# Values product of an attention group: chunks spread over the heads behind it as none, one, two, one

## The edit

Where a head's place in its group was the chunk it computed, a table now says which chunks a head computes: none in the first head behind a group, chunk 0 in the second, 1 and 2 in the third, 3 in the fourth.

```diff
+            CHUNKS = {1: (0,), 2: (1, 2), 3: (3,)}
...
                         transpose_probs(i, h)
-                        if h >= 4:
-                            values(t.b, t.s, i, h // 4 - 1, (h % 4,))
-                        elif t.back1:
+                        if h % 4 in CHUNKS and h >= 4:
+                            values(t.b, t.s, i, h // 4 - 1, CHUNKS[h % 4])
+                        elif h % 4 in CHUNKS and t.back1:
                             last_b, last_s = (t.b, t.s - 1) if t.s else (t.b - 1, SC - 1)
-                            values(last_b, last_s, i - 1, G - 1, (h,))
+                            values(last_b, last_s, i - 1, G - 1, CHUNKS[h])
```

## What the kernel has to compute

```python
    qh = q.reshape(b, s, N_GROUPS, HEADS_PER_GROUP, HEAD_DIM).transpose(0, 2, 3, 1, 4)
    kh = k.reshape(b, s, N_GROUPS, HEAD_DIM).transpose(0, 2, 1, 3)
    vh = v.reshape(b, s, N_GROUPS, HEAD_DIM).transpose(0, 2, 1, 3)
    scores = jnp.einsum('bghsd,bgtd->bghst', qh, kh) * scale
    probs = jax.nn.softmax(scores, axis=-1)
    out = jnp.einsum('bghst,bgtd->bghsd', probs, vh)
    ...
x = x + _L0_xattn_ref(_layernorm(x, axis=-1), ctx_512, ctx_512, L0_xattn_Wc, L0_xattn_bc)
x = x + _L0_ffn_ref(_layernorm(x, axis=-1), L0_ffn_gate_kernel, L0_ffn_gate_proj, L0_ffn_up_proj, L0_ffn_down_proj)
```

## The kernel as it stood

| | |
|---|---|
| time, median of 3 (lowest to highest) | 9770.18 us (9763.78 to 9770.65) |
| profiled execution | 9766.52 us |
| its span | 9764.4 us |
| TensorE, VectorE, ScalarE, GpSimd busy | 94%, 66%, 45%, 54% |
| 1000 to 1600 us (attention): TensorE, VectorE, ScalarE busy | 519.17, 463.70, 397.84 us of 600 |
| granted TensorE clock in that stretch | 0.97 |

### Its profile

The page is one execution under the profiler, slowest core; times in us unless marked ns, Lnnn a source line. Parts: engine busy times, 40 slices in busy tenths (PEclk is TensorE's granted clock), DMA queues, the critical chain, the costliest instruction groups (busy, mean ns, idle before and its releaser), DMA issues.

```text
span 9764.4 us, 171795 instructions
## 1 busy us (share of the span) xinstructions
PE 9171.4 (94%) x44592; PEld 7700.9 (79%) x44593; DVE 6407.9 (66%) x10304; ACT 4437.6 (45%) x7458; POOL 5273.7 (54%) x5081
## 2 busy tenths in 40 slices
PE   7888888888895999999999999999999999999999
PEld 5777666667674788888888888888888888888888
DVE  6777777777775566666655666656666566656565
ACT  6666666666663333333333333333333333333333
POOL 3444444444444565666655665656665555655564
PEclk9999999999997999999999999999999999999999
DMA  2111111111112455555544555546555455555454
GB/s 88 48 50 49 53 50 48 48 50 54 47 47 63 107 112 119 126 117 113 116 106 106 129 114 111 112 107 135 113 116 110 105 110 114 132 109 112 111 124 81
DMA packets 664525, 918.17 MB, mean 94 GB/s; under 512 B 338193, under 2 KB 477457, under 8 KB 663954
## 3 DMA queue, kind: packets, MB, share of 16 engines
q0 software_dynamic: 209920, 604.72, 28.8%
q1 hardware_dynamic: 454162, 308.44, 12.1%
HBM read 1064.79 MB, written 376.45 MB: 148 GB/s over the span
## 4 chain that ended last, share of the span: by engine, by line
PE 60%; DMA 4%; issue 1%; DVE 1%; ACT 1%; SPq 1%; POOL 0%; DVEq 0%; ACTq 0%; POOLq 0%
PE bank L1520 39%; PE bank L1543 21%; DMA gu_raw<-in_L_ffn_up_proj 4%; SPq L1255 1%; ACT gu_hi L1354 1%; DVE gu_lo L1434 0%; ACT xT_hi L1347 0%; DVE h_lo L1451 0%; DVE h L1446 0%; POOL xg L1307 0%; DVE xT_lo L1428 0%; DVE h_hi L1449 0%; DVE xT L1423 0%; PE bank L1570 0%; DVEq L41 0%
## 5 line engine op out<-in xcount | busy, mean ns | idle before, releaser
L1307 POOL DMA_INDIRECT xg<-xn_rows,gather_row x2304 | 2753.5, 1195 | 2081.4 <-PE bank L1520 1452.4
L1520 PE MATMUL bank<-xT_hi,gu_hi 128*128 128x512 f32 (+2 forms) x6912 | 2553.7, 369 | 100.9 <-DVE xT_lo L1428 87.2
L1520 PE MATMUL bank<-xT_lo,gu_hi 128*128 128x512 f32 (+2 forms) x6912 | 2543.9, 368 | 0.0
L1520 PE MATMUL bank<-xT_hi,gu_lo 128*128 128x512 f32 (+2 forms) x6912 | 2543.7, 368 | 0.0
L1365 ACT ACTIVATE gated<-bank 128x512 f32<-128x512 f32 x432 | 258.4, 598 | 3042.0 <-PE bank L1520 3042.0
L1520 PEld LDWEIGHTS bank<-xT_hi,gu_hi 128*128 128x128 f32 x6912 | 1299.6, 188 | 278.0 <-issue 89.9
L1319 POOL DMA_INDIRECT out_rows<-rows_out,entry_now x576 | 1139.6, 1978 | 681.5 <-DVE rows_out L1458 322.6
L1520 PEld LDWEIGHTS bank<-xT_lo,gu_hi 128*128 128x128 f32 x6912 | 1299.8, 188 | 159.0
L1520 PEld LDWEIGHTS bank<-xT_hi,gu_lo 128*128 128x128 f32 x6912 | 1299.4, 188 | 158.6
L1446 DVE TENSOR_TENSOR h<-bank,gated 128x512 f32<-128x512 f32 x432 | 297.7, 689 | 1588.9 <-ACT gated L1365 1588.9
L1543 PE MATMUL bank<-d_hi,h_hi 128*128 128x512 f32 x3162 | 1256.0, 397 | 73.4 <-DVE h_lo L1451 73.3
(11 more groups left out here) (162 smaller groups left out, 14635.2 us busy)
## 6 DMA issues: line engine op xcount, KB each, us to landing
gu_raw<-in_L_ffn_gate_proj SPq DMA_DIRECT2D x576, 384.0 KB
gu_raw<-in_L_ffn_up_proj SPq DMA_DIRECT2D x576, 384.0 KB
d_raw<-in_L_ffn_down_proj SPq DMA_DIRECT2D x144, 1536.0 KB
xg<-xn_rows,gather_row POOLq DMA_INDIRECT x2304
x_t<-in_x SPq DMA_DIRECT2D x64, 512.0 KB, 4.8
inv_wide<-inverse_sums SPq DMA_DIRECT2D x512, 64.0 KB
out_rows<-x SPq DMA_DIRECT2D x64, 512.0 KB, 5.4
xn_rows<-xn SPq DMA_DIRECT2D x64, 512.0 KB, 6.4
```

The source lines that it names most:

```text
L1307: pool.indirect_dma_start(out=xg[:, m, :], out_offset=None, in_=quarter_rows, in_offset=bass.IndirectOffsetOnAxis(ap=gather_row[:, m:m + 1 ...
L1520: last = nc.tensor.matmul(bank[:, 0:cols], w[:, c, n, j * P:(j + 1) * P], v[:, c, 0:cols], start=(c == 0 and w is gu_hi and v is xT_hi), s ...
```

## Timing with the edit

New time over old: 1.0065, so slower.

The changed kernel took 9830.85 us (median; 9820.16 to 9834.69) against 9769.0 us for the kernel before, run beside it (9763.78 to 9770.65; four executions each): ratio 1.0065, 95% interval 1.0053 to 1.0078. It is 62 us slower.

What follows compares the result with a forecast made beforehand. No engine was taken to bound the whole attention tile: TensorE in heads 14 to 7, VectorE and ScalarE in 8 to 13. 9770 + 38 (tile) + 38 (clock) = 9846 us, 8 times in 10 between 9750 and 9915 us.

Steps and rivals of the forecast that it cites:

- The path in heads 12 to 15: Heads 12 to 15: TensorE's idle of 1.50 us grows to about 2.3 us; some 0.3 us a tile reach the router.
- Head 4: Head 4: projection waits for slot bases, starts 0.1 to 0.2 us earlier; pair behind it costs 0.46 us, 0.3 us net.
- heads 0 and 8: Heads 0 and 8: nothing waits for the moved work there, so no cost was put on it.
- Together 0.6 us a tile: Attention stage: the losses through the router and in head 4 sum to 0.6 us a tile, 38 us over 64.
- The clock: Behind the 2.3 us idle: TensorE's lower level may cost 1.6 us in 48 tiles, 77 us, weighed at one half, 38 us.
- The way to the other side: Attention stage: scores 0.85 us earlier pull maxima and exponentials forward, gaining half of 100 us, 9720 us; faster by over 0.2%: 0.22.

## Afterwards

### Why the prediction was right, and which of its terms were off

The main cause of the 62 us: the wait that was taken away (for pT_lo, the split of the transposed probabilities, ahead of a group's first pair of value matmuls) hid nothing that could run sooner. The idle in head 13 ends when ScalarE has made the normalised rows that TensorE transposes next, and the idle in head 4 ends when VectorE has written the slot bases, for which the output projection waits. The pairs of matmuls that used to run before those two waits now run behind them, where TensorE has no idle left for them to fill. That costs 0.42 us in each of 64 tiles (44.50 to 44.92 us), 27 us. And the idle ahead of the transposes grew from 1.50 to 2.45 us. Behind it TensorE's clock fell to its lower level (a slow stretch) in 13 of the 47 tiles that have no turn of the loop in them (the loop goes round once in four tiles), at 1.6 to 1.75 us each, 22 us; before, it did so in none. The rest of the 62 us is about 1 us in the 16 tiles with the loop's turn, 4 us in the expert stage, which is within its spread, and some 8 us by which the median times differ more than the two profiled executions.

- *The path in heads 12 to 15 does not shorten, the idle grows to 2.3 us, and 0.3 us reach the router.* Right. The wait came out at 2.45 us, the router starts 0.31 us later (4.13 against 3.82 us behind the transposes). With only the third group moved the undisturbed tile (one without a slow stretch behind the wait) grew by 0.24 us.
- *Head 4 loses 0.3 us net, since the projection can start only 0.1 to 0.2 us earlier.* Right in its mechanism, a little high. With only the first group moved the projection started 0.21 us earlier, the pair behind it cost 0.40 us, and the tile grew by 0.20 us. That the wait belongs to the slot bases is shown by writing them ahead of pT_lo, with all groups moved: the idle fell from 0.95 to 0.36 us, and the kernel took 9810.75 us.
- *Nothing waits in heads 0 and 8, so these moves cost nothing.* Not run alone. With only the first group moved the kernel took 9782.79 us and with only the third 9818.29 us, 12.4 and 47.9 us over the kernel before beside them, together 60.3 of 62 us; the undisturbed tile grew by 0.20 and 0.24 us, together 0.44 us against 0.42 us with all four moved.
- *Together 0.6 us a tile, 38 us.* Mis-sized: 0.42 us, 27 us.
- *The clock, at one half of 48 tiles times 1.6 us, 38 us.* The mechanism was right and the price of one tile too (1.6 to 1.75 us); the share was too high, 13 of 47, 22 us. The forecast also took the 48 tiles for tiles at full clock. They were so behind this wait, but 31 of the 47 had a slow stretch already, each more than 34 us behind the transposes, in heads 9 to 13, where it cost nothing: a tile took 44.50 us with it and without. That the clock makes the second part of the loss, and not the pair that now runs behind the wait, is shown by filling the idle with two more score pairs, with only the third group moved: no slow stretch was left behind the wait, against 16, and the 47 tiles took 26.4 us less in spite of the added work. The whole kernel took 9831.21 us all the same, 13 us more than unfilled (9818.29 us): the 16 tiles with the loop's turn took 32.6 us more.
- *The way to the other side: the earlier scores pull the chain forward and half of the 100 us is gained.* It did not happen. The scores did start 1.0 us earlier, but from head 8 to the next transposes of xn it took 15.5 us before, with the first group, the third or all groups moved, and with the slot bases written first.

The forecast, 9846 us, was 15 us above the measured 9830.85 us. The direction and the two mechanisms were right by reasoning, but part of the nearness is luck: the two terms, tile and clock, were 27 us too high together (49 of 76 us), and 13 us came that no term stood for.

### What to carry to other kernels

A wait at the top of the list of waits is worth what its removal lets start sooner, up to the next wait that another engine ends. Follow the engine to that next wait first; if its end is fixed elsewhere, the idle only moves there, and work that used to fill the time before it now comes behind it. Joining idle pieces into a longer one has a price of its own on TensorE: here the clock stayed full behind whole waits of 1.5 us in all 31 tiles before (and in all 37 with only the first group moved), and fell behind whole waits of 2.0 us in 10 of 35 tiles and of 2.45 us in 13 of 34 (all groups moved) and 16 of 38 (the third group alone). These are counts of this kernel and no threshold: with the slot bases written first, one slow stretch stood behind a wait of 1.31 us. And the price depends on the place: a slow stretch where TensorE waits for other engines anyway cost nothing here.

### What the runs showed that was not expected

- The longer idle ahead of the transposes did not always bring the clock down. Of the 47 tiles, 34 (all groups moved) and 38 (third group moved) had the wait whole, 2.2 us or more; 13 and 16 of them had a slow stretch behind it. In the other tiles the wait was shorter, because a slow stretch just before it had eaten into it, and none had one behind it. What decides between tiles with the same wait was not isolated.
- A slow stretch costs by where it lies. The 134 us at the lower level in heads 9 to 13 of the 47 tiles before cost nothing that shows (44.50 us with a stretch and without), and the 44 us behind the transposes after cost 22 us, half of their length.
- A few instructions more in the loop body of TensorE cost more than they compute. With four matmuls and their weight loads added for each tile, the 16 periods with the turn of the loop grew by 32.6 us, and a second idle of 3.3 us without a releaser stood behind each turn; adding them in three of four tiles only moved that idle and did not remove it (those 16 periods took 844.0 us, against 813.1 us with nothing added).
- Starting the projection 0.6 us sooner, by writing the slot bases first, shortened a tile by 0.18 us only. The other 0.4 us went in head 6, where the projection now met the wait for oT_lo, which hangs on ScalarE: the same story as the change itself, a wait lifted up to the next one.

========

* **ACTIVITY**
Each line above that contains "slower" counts once; report the resulting number and nothing else.

* **TASK ANSWER**
2